Zhao Wei, Wang Likun, Zhang Tian-Xiang, Zhao Ze-Ning, Du Pu-Feng
School of Computer Science and Technology, Tianjin University, Tianjin 300350, China.
Beijing Key Laboratory of Tumor Systems Biology, Department of Pathology, School of Basic Medical Sciences, Institute of Systems Biomedicine, Peking University Health Science Center, Beijing 100191, China.
Protein Pept Lett. 2018;25(9):822-829. doi: 10.2174/0929866525666180905111124.
In the post-genome age, it is more urgent to understand the functions of genes and proteins. Since experimental methods are usually costly and time consuming, computational predictions are recognized as an alternative approach. In developing a predictive method for functional genomics and proteomics, one of the most important steps is to represent biological sequences with a fixed length numerical form, which can be further analyzed using machine learning algorithms. Chou's pseudo-amino acid compositions and the pseudo k-nucleotide compositions are algorithms for this purpose.

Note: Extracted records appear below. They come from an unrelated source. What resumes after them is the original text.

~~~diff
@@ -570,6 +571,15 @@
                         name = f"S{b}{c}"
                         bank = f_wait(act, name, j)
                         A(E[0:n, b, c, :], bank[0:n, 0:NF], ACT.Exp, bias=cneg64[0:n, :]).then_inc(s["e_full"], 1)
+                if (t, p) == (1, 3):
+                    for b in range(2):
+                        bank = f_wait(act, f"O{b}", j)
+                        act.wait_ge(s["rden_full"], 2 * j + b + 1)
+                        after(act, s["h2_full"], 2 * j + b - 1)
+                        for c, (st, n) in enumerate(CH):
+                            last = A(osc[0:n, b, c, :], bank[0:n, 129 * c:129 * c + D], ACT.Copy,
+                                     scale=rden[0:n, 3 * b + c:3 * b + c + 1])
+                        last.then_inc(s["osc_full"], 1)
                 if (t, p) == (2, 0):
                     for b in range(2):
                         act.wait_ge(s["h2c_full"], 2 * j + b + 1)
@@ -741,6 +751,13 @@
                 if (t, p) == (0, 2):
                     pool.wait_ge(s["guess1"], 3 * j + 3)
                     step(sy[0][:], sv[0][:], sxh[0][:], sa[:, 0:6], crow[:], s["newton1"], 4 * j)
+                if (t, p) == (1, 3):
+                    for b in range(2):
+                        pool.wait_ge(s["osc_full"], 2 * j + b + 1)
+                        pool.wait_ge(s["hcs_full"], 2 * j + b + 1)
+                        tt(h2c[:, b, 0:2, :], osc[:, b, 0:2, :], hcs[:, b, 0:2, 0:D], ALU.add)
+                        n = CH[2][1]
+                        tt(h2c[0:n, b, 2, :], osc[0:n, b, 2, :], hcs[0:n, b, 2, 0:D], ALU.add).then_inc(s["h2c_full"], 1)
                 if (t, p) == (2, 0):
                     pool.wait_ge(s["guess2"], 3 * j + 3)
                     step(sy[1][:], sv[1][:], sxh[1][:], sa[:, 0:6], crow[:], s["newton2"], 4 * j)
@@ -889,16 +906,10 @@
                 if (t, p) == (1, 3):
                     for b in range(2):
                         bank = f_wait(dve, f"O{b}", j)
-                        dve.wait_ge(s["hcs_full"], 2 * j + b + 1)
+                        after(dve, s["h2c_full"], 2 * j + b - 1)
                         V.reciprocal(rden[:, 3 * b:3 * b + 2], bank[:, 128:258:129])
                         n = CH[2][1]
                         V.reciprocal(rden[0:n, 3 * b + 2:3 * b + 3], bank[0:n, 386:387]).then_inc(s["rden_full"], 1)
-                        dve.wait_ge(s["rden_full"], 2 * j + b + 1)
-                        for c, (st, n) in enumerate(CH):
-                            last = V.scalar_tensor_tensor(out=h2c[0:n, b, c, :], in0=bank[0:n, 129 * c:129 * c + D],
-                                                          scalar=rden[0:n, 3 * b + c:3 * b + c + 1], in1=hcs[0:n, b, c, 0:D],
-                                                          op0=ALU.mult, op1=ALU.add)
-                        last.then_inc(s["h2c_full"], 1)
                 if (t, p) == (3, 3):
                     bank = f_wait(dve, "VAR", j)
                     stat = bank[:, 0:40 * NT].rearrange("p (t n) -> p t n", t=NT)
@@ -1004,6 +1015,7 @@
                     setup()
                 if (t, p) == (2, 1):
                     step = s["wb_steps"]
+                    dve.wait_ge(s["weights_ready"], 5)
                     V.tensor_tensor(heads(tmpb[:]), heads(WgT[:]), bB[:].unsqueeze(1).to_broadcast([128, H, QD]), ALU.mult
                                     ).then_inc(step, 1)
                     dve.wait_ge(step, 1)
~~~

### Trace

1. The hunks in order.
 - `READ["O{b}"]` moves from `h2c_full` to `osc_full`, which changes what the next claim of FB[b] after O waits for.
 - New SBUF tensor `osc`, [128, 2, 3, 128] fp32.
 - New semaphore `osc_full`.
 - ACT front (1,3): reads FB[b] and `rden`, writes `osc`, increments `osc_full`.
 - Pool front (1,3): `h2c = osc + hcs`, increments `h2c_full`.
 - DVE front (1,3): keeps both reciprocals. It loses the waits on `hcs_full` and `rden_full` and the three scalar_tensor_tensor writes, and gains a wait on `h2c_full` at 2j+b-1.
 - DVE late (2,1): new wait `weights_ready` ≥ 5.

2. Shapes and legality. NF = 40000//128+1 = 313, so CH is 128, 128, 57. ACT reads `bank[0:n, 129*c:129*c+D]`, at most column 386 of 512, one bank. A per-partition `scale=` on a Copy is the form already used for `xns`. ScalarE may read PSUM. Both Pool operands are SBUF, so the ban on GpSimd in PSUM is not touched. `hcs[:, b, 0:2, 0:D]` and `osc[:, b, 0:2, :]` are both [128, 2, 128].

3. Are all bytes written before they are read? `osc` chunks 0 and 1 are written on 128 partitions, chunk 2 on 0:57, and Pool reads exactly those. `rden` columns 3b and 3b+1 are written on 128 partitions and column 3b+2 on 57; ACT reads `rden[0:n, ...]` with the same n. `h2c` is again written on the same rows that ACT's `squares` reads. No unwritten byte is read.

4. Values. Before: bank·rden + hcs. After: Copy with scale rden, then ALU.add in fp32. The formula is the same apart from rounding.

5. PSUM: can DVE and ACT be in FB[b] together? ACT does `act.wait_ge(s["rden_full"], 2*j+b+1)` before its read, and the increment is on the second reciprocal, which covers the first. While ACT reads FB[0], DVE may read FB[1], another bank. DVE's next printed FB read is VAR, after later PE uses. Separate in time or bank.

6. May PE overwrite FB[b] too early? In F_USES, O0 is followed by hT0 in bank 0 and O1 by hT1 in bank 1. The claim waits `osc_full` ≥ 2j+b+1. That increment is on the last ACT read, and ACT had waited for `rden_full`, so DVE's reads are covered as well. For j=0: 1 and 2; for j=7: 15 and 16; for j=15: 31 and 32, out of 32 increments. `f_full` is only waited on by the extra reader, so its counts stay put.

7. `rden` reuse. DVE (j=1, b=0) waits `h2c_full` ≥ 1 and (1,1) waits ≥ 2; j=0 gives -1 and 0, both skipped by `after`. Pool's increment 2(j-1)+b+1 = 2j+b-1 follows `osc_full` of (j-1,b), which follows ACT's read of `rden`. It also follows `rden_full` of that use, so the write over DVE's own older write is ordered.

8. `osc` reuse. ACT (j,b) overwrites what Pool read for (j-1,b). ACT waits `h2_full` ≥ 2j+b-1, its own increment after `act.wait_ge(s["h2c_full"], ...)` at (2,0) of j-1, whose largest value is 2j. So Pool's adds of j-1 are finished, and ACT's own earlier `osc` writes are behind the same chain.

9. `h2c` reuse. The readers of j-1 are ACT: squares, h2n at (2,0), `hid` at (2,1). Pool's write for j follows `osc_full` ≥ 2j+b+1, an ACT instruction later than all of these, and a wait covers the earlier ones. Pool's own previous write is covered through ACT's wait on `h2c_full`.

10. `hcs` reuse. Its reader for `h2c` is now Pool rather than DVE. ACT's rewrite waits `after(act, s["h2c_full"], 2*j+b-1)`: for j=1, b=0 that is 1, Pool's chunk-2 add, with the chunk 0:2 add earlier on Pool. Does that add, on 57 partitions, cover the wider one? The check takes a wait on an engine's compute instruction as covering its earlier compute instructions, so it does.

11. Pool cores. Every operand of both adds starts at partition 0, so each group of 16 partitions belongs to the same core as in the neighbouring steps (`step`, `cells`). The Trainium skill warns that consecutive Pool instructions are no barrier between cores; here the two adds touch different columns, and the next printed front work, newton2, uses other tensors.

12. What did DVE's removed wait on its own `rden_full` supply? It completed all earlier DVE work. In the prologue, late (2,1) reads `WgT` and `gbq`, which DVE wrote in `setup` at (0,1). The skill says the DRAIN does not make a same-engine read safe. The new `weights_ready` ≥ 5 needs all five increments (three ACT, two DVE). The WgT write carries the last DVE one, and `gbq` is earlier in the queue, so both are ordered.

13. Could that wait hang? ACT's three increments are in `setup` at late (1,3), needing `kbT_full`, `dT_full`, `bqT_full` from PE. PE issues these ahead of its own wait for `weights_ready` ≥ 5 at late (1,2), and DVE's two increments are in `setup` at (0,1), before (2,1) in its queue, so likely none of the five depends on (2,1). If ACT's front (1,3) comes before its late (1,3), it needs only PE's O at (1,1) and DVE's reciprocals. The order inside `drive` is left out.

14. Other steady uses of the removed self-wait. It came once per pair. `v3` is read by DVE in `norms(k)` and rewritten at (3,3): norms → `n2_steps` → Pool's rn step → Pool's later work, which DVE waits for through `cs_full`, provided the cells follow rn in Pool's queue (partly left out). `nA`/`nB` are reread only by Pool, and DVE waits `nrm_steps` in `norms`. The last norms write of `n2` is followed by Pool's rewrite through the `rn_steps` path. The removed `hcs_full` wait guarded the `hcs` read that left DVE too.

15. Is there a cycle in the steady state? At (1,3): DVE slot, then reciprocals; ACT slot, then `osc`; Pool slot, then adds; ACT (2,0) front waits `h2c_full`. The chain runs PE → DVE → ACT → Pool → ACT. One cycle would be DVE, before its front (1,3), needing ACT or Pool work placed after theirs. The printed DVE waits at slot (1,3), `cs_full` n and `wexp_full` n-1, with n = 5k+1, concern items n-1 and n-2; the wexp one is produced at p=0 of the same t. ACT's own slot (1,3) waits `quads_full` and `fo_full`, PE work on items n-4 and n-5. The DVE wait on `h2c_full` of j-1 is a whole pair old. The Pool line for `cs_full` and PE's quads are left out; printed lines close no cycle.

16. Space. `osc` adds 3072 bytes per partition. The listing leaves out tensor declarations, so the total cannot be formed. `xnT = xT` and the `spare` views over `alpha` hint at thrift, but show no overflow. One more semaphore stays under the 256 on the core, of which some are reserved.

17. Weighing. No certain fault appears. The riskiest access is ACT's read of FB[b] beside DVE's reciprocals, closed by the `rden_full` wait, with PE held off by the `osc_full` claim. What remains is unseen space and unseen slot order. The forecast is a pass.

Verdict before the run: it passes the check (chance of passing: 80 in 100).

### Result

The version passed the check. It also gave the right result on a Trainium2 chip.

Since the appearance of these algorithms, several software tools have been developed as implementations. These software tools facilitate the application of these algorithms. As these software tools are developed with different technologies and for different application scenarios, we will briefly review the technical aspect of these software tools in this short review.
在后基因组时代,了解基因和蛋白质的功能变得更加迫切。由于实验方法通常成本高昂且耗时,计算预测被视为一种替代方法。在开发功能基因组学和蛋白质组学的预测方法时,最重要的步骤之一是以固定长度的数字形式表示生物序列,以便可以使用机器学习算法进行进一步分析。周氏伪氨基酸组成和伪k核苷酸组成就是用于此目的的算法。
自从这些算法出现以来,已经开发了几种软件工具作为实现方式。这些软件工具促进了这些算法的应用。由于这些软件工具是使用不同技术并针对不同应用场景开发的,我们将在这篇简短的综述中简要回顾这些软件工具的技术方面。